Of course that would be a problem. I'm slightly more sensitive to privacy violations than the average American, but... scale matters, as does the risk of privacy violations (and other considerations not exhaustively listed here, such as the risk of false positives). The act of flying in a domestic passenger airplane is fundamentally a public act, but not only that, it's somewhat infrequent even for a career politician and only captures a small subset of behavior and time. In other words, the risk of the government violating your privacy is low. In fact, the government already has your flight records to start with, so what exactly is at risk here is unclear. Let's make a contrast to your example. Following someone 24/7 is of a fundamentally different nature than monitoring you on an airplane flight. As a crude but effective example, they might accidentally discover that you are having an affair, which is none of their business.

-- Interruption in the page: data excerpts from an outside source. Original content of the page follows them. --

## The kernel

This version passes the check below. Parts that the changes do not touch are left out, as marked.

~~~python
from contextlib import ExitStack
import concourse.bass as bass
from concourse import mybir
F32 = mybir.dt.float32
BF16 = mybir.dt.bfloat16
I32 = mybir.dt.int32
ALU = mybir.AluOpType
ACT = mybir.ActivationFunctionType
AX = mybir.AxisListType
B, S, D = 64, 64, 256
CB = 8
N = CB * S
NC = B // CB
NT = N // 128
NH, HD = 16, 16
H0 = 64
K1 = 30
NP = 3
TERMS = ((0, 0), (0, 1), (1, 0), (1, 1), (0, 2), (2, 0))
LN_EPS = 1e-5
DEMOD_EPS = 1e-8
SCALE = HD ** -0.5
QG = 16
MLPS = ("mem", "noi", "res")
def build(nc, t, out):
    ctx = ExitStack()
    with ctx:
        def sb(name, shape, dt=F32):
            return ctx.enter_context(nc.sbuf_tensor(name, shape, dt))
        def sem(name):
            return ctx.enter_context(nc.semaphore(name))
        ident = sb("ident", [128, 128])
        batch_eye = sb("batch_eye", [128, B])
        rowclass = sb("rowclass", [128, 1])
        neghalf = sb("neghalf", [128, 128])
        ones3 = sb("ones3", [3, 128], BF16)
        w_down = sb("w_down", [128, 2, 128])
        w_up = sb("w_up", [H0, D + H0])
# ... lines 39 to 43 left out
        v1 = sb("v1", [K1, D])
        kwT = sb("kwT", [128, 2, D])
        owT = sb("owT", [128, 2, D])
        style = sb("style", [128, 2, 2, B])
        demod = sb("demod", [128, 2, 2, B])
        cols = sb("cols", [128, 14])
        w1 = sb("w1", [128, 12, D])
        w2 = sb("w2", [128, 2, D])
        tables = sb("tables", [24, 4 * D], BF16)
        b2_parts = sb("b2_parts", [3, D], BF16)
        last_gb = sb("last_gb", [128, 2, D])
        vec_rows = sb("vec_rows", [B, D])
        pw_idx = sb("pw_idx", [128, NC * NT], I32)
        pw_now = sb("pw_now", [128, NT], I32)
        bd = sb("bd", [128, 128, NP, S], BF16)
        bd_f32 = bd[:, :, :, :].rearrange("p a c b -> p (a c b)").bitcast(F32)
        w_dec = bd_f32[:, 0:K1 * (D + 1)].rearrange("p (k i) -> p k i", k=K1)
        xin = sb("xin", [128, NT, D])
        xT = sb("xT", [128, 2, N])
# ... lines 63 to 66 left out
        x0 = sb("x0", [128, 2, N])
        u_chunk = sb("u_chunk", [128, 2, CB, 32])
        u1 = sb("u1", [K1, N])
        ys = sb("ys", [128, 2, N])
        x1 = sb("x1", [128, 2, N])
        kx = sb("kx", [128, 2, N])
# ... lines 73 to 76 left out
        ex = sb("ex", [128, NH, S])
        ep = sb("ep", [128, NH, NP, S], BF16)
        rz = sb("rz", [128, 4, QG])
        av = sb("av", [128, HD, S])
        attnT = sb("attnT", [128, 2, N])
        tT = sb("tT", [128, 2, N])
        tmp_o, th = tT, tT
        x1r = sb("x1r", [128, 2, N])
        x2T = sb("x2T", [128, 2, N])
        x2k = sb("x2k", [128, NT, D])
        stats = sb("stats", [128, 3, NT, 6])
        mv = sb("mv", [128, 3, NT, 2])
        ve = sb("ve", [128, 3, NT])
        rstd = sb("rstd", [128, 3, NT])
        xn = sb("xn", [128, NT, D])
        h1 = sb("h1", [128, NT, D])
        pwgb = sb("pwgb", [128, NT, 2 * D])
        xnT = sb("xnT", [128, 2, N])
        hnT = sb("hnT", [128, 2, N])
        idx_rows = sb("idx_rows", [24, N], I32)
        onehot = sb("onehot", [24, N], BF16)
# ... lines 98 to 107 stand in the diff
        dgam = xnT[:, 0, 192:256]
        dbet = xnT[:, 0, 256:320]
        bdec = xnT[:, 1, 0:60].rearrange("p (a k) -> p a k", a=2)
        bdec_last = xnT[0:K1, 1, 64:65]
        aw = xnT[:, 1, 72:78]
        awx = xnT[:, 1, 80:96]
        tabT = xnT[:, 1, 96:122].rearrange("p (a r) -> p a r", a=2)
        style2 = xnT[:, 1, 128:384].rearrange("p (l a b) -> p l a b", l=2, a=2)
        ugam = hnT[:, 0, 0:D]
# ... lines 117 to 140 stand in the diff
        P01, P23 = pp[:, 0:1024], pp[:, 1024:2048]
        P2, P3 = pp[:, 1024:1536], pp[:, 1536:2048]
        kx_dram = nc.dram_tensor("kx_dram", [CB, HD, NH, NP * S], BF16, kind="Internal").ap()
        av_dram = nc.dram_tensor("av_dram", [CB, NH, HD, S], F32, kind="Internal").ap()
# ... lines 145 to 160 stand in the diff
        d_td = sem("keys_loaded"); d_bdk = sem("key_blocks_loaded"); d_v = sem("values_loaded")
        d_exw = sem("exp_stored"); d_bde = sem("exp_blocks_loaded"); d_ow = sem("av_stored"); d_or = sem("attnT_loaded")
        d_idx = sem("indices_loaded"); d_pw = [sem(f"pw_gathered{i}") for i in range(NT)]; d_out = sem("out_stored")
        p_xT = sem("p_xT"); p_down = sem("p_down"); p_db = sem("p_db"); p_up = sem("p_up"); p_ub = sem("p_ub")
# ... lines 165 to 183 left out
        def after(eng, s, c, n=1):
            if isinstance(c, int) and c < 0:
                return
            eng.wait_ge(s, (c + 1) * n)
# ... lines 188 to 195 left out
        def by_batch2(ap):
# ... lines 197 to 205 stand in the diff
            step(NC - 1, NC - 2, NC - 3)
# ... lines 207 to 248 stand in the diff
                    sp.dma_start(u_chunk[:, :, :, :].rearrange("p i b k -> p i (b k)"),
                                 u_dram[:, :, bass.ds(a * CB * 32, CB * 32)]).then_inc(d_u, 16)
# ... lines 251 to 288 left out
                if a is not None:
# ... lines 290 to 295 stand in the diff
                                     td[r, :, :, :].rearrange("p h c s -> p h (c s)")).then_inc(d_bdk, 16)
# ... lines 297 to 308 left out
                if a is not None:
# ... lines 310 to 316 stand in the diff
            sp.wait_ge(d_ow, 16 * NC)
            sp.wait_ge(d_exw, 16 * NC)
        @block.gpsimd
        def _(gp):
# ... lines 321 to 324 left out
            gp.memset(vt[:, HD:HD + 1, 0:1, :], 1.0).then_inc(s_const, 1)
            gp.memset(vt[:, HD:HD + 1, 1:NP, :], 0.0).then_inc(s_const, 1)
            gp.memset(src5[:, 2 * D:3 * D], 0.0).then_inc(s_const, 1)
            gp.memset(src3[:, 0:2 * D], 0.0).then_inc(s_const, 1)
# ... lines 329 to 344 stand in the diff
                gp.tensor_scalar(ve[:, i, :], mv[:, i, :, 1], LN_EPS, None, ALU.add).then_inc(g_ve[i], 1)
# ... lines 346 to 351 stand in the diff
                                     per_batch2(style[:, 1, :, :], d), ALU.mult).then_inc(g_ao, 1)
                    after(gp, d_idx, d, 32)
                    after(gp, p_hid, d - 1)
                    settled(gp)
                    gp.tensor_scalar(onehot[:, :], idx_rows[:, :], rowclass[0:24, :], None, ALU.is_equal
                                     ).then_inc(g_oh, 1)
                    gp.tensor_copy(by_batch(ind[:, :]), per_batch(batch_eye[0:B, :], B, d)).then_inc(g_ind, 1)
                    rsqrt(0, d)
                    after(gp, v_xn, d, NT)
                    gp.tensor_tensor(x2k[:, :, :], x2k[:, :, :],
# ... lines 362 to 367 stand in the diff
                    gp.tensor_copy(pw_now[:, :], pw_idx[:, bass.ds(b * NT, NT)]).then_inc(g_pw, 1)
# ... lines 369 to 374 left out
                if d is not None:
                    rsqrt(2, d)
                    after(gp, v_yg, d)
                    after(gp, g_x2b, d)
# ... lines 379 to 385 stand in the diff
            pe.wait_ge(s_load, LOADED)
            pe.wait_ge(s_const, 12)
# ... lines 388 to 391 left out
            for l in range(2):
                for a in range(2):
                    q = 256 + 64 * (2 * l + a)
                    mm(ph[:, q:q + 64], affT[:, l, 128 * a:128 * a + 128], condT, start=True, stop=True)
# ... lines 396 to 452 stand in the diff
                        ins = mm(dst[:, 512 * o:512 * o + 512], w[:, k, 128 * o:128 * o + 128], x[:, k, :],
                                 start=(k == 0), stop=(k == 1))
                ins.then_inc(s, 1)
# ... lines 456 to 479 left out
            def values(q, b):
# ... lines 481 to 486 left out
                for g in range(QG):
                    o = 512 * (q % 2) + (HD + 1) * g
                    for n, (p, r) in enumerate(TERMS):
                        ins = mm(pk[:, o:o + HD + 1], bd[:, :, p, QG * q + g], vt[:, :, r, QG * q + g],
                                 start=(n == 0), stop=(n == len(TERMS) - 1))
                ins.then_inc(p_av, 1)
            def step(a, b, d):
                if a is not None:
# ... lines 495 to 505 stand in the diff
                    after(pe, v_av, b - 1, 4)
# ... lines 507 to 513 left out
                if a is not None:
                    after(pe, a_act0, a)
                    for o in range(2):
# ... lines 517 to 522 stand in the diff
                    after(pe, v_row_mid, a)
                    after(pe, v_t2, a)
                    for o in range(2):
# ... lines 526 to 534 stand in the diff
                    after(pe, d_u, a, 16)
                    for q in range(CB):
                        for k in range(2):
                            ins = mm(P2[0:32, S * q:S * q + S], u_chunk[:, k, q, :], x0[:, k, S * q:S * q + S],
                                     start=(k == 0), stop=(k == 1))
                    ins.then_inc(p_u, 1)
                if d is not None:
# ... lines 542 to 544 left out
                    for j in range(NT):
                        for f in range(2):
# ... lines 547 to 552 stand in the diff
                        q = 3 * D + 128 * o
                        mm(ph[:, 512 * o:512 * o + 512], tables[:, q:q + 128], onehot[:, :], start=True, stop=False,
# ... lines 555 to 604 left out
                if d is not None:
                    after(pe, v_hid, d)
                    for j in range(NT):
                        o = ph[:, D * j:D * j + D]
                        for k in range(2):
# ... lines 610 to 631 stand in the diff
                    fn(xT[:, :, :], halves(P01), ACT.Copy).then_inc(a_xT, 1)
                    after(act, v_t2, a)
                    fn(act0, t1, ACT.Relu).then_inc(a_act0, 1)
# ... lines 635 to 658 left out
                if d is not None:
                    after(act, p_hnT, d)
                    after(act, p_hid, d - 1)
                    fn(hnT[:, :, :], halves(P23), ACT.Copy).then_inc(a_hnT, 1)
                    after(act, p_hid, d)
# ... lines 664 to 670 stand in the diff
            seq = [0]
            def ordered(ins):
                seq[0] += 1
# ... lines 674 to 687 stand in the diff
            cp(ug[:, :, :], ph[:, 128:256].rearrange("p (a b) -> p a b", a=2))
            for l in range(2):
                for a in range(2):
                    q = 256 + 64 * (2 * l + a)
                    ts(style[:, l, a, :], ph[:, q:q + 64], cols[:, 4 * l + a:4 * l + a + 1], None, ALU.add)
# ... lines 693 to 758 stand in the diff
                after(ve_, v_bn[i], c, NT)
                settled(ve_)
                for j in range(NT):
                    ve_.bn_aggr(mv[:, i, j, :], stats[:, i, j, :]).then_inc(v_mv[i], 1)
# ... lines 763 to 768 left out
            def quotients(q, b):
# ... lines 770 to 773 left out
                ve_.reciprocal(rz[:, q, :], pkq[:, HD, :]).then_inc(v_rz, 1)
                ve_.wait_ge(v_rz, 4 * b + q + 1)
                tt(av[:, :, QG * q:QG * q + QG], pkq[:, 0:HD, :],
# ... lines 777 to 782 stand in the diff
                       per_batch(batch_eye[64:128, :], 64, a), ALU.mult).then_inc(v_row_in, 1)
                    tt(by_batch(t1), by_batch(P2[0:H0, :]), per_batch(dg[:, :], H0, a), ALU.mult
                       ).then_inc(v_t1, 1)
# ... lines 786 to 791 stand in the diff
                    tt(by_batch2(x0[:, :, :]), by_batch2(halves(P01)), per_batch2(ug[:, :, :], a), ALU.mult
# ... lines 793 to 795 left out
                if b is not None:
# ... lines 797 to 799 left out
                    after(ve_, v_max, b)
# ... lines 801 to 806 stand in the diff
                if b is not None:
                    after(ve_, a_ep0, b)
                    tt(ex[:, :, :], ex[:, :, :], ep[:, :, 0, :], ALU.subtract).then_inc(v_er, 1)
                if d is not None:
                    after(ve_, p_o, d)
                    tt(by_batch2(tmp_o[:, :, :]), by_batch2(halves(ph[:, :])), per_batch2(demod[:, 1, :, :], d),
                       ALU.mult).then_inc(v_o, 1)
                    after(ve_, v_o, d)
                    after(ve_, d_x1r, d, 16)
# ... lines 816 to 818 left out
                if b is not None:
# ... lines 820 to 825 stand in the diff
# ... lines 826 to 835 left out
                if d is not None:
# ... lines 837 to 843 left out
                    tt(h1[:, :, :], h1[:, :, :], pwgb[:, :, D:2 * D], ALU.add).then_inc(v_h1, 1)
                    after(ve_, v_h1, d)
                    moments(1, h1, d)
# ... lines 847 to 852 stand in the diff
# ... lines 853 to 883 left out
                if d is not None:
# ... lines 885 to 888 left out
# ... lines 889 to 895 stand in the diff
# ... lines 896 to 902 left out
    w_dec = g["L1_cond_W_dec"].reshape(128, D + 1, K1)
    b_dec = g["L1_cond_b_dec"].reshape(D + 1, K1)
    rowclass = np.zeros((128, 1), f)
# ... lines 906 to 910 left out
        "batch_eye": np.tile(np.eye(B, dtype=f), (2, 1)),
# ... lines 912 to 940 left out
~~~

Of course we also have to address the intimidation angle too, but if the process was indeed secret and unknown to the subject as is alleged to be the case, that angle doesn't really exist! So again, the main detriment to Gabbard is not a privacy concern but a mere inconvenience, plus an allegation about waste of public funds. I'm writing a separate comment in this thread about the degree of inconvenience, but at least according to the info I'm looking at, it's nothing too exceptionally different than what everyone else in America has accepted as par for the course for flying nowadays - the chance of pat-downs, waiting a little longer for the special scanners, a chance of having your luggage hand-searched. I don't like the placement of the current bar, and think a lot of it is mere security theater, but pretending it's abnormal is just incorrect.

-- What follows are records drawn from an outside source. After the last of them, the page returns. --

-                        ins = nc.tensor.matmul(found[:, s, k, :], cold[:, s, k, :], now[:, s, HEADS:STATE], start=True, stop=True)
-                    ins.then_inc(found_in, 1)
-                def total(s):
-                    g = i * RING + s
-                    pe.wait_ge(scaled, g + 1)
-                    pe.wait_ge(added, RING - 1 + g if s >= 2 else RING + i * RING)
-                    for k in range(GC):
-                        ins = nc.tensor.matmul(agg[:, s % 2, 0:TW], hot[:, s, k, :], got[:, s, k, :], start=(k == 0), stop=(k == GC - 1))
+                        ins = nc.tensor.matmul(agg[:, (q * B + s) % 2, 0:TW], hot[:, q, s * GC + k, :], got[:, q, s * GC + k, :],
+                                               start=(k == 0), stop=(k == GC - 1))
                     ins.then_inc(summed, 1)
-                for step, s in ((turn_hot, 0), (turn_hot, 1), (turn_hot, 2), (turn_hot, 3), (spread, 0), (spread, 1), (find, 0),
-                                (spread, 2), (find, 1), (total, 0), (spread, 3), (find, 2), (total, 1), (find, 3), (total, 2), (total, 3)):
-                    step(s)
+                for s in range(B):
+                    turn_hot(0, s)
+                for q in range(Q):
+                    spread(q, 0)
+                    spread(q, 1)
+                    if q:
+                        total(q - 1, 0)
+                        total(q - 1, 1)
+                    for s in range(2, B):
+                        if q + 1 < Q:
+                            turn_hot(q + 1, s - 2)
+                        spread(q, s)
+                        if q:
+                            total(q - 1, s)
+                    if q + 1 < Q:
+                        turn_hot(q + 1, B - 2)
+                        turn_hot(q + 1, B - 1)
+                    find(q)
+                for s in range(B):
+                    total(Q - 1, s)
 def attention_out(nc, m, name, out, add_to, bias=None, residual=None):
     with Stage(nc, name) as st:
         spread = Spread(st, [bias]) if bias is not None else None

That's probably true, but the status quo of flying nowadays is already a gross violation of our civil liberties. It is absolutely reprehensible that the TSA is allowed to exist on that basis alone, let alone the massive waste of taxpayer funds that they incur. And on top of that, it turns out that there's politically motivated harassment going on? Hell no! These organizations never should've been allowed to form in the first place, but they must not be allowed to stay.